Exercise prompt
Please find every line in the entries below that contains the string "waited", and copy it.

------------------------------

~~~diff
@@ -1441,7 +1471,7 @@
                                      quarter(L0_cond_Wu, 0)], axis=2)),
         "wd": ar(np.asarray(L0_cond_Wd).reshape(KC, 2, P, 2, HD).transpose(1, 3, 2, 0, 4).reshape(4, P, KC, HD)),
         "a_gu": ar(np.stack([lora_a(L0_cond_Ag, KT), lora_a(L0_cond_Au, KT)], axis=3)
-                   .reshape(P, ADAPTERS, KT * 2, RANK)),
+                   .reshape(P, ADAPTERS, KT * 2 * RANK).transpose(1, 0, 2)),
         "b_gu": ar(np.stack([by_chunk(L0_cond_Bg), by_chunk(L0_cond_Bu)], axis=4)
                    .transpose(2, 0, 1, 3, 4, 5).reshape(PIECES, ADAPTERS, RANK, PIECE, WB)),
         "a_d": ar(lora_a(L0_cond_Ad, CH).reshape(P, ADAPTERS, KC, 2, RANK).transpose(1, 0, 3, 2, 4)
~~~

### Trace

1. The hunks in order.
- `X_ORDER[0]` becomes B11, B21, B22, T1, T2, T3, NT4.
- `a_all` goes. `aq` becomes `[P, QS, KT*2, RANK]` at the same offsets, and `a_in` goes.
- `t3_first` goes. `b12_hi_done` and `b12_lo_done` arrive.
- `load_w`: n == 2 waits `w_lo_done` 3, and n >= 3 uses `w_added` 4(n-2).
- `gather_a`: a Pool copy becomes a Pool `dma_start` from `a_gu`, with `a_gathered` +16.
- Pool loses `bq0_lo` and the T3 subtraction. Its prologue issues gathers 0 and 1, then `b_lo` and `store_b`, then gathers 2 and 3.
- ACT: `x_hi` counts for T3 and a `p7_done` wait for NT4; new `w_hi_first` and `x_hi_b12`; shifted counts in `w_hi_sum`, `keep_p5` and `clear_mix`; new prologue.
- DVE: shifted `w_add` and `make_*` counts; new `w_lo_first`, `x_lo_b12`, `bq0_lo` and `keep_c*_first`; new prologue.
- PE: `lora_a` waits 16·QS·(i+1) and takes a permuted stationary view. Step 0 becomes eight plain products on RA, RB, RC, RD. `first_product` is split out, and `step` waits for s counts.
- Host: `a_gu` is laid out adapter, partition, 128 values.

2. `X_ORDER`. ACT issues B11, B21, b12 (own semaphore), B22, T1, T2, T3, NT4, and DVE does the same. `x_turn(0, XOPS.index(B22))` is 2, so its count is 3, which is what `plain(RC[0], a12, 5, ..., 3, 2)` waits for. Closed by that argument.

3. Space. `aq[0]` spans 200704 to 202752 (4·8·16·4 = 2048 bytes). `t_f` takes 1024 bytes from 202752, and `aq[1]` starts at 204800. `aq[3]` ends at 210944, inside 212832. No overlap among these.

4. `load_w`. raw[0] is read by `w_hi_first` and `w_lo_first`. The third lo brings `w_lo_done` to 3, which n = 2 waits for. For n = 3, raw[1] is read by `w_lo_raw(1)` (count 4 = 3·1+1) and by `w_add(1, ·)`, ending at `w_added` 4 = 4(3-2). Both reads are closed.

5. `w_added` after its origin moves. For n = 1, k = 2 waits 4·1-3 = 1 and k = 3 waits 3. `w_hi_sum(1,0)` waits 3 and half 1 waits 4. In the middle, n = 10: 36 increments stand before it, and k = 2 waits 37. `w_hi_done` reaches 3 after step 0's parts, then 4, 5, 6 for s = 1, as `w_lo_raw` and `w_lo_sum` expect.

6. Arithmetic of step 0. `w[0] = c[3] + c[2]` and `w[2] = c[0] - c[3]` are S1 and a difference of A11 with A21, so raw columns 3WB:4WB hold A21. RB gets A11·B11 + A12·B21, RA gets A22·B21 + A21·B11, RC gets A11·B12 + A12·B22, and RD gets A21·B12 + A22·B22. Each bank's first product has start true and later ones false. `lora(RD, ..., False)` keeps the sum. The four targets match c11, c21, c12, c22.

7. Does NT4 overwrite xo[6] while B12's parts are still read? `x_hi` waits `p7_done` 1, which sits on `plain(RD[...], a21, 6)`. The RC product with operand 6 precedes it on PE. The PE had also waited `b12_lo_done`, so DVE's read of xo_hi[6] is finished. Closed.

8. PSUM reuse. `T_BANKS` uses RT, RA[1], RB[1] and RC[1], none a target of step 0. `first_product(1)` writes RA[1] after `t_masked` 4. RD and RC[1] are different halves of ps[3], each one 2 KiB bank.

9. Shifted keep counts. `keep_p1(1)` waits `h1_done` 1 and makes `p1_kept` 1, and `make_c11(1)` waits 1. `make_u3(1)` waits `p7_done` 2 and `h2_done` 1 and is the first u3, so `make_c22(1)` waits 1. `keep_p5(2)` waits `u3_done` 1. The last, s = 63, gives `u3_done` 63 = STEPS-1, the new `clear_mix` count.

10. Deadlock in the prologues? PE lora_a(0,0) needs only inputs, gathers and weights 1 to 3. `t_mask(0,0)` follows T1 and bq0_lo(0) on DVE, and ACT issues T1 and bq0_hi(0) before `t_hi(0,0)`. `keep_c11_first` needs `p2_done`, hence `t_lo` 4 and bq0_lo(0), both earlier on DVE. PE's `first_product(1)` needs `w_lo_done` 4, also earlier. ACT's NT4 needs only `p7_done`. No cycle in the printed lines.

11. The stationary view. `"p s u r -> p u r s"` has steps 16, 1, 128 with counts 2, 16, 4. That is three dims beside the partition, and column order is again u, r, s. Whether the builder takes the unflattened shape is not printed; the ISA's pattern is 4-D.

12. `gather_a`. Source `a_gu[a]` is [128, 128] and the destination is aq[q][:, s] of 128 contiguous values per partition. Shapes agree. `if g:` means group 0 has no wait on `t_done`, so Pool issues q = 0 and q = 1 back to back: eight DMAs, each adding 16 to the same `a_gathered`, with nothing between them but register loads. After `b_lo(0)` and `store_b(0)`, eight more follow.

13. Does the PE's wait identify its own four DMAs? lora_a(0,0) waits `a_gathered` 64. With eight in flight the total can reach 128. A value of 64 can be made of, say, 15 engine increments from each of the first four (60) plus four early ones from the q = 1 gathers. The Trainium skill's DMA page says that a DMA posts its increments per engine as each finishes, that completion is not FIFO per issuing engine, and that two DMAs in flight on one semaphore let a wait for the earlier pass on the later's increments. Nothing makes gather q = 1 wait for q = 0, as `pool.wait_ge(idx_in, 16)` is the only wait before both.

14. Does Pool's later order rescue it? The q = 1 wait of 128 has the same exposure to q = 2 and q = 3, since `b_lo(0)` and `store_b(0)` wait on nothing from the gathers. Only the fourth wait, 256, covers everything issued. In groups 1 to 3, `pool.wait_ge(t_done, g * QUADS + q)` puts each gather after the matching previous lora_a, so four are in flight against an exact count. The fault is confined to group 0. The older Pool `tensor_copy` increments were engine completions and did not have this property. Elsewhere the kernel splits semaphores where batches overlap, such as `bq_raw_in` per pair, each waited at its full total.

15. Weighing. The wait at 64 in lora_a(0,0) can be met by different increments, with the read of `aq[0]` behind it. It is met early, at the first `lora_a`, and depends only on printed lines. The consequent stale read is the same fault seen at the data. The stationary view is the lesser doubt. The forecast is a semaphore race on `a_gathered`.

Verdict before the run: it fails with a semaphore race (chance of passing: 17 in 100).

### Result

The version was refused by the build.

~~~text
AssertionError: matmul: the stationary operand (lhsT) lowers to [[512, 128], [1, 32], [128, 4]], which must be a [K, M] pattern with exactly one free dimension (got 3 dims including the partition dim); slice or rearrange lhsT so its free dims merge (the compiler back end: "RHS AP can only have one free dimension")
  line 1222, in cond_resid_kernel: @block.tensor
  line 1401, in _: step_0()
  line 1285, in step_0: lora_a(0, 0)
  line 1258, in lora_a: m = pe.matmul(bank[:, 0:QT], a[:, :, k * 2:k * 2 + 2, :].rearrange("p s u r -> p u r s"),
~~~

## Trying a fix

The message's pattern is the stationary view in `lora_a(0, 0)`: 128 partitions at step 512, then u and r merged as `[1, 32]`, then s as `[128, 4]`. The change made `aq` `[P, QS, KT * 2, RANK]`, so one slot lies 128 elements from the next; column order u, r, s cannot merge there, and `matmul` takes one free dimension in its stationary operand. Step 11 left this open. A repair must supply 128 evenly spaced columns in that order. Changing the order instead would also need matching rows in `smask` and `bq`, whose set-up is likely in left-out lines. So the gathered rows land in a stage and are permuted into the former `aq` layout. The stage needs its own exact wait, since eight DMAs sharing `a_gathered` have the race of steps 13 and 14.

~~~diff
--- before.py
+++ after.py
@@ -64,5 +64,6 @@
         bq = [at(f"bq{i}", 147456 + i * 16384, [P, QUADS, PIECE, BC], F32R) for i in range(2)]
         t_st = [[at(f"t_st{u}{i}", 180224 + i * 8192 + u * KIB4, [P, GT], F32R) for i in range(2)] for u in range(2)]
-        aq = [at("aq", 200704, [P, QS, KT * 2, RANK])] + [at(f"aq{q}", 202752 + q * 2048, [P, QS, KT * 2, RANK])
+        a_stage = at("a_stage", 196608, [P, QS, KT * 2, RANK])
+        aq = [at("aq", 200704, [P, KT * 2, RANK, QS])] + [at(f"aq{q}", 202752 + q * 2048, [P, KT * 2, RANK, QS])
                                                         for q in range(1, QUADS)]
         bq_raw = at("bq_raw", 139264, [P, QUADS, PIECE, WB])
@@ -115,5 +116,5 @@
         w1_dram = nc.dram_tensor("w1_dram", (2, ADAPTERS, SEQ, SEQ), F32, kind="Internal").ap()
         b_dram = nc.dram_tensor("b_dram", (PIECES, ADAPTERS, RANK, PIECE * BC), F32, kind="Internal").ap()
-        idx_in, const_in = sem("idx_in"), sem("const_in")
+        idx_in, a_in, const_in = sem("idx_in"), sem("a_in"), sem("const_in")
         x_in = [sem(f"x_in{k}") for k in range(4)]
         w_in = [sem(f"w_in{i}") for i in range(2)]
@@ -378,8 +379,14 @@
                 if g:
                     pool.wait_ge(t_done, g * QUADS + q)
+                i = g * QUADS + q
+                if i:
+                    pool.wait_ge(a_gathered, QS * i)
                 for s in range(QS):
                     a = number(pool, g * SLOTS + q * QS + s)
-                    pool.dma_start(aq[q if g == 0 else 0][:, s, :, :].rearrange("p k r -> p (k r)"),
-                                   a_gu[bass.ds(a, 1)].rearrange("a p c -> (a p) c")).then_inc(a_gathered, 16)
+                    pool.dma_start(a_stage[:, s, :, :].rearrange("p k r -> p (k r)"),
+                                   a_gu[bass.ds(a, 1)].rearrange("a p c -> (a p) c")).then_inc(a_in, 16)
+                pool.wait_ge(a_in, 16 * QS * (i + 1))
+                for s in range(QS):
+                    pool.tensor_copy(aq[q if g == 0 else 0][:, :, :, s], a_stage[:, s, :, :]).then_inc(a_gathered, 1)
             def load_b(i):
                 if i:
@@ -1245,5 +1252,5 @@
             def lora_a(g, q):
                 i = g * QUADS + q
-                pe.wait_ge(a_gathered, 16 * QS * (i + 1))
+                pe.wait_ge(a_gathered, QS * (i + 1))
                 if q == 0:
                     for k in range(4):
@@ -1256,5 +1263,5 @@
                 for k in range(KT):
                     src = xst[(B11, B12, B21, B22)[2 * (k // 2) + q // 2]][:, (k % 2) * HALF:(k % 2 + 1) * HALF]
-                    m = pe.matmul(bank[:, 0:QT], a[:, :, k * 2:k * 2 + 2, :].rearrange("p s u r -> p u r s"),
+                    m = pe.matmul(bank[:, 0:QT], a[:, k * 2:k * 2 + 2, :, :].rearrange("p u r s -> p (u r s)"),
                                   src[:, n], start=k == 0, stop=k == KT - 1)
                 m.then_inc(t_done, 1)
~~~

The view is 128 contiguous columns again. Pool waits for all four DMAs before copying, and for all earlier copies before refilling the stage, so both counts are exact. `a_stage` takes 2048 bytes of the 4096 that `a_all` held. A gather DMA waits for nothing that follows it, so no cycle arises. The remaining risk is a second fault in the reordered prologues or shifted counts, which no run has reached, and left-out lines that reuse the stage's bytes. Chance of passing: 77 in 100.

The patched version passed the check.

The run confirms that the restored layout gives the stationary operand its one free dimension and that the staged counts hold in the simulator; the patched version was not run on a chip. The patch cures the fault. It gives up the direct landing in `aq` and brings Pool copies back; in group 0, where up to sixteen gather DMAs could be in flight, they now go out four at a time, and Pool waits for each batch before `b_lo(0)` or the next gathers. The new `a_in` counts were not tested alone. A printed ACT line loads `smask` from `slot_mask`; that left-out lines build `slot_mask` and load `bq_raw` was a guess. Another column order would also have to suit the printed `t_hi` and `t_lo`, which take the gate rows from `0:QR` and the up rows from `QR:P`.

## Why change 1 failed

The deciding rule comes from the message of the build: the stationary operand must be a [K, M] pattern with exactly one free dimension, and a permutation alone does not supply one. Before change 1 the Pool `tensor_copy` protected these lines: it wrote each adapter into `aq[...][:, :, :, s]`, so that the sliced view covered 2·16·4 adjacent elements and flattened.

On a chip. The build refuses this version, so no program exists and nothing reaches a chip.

------------------------------

Exercise output
7. Does NT4 overwrite xo[6] while B12's parts are still read? `x_hi` waits `p7_done` 1, which sits on `plain(RD[...], a21, 6)`. The RC product with operand 6 precedes it on PE. The PE had also waited `b12_lo_done`, so DVE's read of xo_hi[6] is finished. Closed.
14. Does Pool's later order rescue it? The q = 1 wait of 128 has the same exposure to q = 2 and q = 3, since `b_lo(0)` and `store_b(0)` wait on nothing from the gathers. Only the fourth wait, 256, covers everything issued. In groups 1 to 3, `pool.wait_ge(t_done, g * QUADS + q)` puts each gather after the matching previous lora_a, so four are in flight against an exact count. The fault is confined to group 0. The older Pool `tensor_copy` increments were engine completions and did not have this property. Elsewhere the kernel splits semaphores where batches overlap, such as `bq_raw_in` per pair, each waited at its full total.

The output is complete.